> Assigned task:
Scan the following material for the string "attn" and copy each line in which it appears.

> Dataset records:
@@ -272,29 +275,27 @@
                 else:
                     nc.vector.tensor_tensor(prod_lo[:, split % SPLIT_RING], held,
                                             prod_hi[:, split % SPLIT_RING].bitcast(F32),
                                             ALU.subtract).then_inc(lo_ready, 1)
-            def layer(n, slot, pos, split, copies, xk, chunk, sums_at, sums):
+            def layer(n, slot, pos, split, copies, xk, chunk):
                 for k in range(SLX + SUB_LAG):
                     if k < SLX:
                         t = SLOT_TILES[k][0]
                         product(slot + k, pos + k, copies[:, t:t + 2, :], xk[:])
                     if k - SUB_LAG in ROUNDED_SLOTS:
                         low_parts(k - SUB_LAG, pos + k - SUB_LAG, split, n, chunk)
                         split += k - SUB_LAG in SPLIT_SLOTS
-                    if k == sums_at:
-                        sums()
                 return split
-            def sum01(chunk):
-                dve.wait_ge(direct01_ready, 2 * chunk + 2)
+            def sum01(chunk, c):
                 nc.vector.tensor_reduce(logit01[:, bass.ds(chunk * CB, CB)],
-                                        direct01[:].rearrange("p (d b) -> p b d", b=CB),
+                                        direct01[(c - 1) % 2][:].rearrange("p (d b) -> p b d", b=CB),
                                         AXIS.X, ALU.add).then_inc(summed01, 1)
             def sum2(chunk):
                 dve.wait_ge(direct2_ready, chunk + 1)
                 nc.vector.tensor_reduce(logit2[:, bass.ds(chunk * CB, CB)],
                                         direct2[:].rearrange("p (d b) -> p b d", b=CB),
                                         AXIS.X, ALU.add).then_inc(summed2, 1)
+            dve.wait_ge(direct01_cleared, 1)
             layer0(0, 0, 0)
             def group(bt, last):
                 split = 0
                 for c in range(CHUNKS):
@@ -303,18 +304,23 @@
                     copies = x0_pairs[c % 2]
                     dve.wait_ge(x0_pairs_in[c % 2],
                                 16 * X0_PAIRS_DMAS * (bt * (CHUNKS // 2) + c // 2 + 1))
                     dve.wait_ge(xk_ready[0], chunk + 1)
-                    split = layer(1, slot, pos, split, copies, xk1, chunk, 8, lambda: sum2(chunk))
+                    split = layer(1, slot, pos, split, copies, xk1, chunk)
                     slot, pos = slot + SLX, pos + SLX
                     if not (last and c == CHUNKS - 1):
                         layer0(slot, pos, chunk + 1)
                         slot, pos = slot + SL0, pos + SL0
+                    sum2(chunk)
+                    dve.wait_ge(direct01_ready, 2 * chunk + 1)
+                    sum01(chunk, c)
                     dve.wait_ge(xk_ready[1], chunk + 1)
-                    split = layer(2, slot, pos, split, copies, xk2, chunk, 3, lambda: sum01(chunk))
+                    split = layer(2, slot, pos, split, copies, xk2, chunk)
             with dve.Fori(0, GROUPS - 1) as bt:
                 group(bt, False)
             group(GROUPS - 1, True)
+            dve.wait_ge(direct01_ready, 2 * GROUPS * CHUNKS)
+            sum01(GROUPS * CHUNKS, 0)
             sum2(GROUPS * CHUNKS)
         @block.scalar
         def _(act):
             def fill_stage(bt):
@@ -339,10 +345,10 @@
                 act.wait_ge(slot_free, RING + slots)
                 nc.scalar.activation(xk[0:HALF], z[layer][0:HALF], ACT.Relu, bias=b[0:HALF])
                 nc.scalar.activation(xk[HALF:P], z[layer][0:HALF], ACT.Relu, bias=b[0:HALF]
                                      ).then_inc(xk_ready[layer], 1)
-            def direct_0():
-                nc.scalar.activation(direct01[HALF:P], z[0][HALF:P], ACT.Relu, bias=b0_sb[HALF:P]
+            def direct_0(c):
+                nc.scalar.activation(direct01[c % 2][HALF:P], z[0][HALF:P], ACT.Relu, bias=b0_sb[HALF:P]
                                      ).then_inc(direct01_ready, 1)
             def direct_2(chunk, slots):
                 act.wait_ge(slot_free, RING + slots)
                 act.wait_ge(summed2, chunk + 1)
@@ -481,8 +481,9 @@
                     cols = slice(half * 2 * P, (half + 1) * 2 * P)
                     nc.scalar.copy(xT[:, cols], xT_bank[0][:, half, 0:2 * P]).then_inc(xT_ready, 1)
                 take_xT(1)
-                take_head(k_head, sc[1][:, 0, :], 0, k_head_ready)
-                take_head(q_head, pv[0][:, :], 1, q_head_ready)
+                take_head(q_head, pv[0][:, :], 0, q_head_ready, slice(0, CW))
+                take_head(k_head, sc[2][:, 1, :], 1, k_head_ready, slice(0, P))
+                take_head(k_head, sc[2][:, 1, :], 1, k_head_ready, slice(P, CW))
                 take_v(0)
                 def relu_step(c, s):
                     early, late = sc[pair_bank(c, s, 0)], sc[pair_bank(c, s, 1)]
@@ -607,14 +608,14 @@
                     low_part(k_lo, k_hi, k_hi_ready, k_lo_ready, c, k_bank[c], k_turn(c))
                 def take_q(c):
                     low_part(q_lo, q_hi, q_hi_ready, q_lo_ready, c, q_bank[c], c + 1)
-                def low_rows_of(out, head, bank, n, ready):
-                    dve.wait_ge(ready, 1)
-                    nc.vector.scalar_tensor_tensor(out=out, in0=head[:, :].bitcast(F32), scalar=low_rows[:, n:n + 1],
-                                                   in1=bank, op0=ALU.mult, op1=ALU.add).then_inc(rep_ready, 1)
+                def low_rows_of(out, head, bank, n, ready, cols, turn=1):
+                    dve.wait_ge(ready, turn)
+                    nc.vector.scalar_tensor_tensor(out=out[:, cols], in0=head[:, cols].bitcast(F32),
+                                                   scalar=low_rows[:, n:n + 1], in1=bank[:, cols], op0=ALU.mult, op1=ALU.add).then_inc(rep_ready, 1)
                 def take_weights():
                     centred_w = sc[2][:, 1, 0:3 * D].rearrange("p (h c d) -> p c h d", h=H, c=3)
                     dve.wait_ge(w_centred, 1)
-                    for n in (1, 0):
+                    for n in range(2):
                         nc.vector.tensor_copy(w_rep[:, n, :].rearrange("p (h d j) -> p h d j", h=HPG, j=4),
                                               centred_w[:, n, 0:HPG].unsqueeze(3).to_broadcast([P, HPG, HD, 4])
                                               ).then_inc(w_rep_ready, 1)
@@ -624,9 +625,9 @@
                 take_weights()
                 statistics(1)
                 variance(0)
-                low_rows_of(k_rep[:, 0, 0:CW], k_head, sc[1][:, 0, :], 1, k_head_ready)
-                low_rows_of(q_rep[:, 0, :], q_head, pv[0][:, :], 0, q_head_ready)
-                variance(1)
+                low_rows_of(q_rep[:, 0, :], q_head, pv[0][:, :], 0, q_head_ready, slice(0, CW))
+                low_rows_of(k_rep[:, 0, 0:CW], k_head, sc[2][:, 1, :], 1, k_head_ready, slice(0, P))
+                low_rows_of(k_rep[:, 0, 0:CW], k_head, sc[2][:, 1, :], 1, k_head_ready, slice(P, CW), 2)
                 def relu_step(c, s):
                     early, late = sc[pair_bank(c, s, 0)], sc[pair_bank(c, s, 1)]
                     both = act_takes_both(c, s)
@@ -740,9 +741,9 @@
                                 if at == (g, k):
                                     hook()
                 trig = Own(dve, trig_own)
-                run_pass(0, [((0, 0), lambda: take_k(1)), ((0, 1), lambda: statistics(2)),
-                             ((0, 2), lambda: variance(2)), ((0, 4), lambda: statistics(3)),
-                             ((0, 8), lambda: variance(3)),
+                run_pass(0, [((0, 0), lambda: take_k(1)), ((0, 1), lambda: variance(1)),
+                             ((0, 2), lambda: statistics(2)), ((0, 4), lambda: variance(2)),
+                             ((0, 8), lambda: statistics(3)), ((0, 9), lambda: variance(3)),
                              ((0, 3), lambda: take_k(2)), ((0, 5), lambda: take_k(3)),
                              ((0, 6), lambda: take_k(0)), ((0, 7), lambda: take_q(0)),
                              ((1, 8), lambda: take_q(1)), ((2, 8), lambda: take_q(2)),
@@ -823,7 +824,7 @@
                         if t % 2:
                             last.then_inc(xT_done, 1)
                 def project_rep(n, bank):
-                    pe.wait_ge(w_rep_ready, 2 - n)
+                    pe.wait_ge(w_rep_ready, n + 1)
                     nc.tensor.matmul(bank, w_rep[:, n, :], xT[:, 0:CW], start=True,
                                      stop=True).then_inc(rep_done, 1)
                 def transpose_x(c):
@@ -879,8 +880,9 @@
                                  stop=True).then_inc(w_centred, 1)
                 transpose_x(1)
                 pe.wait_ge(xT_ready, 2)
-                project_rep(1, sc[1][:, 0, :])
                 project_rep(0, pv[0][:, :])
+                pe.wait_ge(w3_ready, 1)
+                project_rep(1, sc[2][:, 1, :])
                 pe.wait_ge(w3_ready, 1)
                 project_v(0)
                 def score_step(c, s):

---

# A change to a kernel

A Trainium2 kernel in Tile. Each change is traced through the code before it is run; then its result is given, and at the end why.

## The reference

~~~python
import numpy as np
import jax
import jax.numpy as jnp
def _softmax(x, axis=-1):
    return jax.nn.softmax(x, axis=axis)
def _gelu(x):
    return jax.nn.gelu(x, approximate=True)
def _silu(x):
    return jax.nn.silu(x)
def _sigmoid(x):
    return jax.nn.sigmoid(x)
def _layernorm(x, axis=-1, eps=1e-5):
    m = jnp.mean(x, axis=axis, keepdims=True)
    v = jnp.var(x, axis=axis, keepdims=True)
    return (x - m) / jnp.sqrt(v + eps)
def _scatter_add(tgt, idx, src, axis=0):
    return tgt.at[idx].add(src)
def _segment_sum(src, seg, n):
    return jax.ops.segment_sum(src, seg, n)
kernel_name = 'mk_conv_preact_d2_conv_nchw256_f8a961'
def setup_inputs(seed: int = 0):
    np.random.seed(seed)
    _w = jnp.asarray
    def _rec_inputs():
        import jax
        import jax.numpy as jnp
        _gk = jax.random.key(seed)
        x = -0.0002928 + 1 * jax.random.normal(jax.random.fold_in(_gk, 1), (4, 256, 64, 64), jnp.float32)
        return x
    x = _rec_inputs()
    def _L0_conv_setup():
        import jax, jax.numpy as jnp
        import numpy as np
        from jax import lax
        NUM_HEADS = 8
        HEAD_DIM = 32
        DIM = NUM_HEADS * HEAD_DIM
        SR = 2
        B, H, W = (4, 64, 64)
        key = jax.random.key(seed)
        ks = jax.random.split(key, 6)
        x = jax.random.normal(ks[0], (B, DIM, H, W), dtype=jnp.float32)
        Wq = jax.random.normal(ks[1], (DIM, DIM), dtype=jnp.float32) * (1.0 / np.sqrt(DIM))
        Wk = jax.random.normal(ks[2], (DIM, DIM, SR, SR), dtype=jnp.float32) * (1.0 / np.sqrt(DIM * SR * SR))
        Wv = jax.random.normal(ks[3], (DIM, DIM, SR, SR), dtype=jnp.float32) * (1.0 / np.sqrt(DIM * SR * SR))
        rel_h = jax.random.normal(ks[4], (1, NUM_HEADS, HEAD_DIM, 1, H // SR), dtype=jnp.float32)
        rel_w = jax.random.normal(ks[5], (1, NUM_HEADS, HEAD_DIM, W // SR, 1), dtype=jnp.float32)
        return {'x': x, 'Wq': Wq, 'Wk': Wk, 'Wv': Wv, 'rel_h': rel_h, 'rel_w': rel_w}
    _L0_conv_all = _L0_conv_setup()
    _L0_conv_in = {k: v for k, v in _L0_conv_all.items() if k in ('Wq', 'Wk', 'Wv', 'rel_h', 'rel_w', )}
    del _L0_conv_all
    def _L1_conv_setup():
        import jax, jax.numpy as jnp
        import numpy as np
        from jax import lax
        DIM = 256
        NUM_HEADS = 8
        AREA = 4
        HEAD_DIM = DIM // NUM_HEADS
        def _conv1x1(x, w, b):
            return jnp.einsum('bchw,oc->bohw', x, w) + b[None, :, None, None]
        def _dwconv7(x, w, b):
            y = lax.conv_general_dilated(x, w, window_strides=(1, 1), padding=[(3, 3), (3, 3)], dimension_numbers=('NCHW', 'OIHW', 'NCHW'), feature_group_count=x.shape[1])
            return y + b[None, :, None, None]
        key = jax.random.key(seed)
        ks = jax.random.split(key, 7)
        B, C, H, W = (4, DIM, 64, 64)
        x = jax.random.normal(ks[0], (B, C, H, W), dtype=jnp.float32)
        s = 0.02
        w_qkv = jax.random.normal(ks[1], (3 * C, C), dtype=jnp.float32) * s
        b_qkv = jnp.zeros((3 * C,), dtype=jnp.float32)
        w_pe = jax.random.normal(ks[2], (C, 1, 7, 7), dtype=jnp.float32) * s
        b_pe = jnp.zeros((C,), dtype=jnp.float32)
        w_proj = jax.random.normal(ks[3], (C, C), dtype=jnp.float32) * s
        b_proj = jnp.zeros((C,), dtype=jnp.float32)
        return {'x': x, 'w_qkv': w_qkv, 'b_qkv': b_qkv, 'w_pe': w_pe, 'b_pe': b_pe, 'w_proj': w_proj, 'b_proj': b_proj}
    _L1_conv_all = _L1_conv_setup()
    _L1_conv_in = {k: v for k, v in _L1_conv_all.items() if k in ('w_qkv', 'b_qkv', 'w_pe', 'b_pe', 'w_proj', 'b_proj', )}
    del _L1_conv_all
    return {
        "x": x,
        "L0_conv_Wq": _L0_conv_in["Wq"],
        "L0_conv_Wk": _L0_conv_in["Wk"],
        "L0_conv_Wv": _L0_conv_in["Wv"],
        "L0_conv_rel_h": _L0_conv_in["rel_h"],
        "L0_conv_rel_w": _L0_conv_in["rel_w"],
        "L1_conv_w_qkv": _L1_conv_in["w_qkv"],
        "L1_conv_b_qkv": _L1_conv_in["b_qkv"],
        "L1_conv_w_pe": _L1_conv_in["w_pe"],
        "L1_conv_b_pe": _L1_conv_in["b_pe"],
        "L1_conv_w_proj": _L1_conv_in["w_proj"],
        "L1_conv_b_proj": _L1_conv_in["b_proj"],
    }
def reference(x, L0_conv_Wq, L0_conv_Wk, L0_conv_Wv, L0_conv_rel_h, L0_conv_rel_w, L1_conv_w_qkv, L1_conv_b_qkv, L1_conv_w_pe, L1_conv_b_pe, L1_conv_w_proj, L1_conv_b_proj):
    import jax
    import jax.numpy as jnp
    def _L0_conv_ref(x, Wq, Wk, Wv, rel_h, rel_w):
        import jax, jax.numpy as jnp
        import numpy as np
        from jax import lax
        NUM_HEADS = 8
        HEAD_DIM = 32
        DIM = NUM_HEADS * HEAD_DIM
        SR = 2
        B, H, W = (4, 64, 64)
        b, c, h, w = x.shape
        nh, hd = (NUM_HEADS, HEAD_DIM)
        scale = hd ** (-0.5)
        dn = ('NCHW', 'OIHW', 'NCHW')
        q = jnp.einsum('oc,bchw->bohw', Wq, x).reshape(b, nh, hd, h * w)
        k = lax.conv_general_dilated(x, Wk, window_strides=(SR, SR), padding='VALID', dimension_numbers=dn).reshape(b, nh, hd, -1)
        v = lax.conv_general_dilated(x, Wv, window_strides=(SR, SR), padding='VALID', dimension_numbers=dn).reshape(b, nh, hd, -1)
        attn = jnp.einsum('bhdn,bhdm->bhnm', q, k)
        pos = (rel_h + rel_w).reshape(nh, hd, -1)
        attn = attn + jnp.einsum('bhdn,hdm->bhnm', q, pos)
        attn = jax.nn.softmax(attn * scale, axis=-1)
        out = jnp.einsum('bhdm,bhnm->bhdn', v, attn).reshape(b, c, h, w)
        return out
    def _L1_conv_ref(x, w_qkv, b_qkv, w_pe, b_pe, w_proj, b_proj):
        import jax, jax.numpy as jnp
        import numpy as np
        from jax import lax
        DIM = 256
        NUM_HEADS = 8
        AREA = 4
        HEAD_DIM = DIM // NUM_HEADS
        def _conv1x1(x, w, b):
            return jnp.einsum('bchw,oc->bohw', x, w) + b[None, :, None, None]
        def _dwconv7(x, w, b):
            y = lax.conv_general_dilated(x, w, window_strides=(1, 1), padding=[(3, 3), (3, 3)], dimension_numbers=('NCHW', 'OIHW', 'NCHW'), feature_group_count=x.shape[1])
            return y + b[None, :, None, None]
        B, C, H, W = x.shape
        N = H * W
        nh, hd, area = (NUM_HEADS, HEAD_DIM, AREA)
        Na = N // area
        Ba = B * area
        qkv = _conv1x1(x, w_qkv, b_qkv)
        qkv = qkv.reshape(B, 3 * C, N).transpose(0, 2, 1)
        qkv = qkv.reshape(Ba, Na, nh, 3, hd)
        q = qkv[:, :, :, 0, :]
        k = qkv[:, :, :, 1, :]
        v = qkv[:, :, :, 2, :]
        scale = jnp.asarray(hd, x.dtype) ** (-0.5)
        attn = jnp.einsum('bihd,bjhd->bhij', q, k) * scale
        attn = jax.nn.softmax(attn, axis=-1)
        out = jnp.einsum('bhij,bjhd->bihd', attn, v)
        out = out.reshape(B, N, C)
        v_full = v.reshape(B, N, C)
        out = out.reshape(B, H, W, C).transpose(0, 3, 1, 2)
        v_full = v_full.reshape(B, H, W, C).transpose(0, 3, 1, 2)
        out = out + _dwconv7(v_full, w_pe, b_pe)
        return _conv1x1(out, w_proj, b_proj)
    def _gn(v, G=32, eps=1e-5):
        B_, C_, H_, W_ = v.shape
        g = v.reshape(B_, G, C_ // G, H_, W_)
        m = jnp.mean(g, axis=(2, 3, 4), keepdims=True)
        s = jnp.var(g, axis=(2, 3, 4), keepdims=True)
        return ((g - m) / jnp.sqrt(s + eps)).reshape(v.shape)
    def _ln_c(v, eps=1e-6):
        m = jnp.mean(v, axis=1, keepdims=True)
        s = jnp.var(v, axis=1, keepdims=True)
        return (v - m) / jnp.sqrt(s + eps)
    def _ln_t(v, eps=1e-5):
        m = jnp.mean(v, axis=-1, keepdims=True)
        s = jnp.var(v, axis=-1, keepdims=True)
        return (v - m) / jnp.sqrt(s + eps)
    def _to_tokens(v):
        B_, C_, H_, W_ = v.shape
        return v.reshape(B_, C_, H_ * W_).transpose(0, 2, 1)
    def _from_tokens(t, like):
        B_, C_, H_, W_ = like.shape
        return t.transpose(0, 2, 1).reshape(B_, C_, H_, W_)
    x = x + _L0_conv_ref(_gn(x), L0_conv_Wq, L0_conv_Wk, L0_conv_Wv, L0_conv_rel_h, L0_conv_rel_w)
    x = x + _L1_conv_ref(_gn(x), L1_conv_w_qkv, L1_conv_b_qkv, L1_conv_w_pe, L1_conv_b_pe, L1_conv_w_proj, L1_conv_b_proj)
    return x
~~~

> Response below:
        attn = jnp.einsum('bhdn,bhdm->bhnm', q, k)
        attn = attn + jnp.einsum('bhdn,hdm->bhnm', q, pos)
        attn = jax.nn.softmax(attn * scale, axis=-1)
        out = jnp.einsum('bhdm,bhnm->bhdn', v, attn).reshape(b, c, h, w)
        attn = jnp.einsum('bihd,bjhd->bhij', q, k) * scale
        attn = jax.nn.softmax(attn, axis=-1)
        out = jnp.einsum('bhij,bjhd->bihd', attn, v)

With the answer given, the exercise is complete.